Place cells often exhibit reactivation outside their place fields. This reactivation has a much faster time scale than the actual experience, and it occurs mostly in the same order in which it was originally experienced, or, more rarely, in reverse. Replay is believed to have a functional role in memory retrieval and memory consolidation. However, when replay is disturbed, it does not necessarily affect place coding, which means it is not essentially for consolidation in all circumstances. The same sequence of activity may occur before the actual experience. This phenomenon, termed preplay, may have a role in prediction and learning.
Place cells were first discovered in rats, but place cells and place-like cells have since been found in a number of different animals, including rodents, bats and primates. Additionally, evidence for place cells in humans was found in 2003.
Both rats and mice are often used as model animals for place cells research. Rats became especially popular after the development of multiarray electrodes, which allows for the simultaneous recording of a large number of cells. However, mice have the advantage that a larger range of genetic variants are available. Additionally mice can be headfixed, allowing for the use of microscopy techniques to look directly into the brain. Though rats and mice have similar place cells dynamics, mice have smaller place cells, and on the same size track have an increase in number of place fields per cell. Additionally, their replay is weaker compared to the replay in rats.
Rats furthermore have social place cells, cells which encode the position of other rats. This finding was published in Science at the same time as the report of social place cells in bats.
Place cell firing rate decreases dramatically after ethanol exposure, causing reduced spatial sensitivity, which has been hypothesised to be the cause of impairments in spatial procession after alcohol exposure.
Place field properties, including the rate of firing and spike characteristics such as width and amplitude of the spikes, are largely similar between young and aged rats in the CA1 hippocampal region. However, while the size of place fields in the hippocampal CA3 region remains the same between young and aged rats, average firing rate in this region is higher in aged rats. Young rats exhibit place field plasticity: when they are moving along a straight path, place fields are activated one after another. When young rats repeatedly traverse the same straight path, connection between place fields are strengthened due to plasticity, causing subsequent place fields to fire more quickly and causing place field expansion, possibly aiding young rats in spatial memory and learning. However, this observed place field expansion and plasticity is decreased in aged rat subjects, possibly reducing their capacity for spatial learning and memory.

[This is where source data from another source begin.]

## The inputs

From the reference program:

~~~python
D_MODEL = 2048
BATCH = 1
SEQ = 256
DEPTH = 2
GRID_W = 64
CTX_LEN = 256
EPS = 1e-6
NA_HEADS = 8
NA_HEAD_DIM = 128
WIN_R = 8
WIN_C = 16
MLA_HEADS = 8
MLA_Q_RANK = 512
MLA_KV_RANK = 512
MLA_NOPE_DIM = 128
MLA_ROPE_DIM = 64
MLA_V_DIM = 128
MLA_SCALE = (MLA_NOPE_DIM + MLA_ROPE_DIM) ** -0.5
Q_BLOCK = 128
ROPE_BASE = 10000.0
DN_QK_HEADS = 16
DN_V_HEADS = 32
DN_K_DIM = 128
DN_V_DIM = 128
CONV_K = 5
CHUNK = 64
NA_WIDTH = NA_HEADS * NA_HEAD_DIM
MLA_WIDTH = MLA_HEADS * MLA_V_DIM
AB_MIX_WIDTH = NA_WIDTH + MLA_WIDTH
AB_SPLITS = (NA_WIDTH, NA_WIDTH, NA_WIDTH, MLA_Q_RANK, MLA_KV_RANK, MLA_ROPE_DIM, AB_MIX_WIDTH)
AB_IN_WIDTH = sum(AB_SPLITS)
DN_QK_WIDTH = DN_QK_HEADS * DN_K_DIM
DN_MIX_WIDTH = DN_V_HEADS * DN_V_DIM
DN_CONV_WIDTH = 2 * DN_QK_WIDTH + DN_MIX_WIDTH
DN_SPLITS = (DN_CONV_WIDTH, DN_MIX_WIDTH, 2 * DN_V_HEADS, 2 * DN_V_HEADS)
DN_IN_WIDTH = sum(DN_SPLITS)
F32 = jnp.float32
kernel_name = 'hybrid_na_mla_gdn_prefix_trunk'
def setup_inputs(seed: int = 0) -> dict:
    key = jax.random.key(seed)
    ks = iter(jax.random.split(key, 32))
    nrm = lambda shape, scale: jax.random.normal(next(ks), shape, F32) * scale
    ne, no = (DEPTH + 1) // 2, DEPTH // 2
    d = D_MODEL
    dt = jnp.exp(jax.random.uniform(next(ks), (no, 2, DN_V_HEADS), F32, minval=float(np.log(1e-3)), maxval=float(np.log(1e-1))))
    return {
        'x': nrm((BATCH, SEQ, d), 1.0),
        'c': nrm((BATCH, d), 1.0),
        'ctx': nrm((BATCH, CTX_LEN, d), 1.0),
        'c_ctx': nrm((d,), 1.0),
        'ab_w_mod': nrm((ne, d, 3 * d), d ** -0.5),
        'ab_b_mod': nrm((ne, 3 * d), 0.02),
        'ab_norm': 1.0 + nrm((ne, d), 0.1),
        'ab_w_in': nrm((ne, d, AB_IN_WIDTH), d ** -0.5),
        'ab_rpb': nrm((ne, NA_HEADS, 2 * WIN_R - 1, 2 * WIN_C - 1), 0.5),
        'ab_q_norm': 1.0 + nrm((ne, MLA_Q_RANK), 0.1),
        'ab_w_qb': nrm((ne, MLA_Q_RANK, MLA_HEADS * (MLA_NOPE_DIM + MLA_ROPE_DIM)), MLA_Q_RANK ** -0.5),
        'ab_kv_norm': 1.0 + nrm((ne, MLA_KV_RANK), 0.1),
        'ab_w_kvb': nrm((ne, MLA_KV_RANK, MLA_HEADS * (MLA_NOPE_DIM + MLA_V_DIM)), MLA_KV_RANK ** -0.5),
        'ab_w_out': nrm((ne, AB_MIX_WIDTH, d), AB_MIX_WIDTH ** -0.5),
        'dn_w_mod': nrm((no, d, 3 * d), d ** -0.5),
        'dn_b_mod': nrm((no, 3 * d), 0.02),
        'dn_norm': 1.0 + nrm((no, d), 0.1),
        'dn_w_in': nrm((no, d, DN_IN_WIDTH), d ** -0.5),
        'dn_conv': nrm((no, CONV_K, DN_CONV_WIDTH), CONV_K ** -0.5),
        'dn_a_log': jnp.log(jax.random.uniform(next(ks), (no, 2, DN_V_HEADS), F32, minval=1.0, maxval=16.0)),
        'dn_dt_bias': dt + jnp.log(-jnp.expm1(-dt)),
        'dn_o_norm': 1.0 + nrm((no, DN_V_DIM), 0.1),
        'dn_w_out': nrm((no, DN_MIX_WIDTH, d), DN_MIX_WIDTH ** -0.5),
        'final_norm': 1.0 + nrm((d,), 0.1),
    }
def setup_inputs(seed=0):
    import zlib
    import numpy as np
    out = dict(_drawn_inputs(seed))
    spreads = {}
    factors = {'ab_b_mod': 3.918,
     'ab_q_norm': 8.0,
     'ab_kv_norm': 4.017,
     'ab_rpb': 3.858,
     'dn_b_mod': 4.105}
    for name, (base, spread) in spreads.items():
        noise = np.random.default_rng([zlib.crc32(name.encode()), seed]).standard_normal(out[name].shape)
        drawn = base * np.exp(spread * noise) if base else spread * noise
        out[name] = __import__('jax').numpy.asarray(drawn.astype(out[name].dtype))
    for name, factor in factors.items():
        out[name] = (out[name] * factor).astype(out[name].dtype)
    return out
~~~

Aged rats further show a high instability in their place cells in the CA1 region. When introduced to the same environment several times, the hippocampal map of the environment changed about 30% of the time, suggesting that the place cells are remapping in response to the exact same environment. Contrarily, the CA3 place cells are show increased plasticity in aged subjects. The same place fields in the CA3 region to activate in similar environments, whereas different place fields in young rats would fire in similar environments because they would pick up on subtle differences in these environments. One possible cause of these changes in plasticity may be increased reliance on self-motion cues.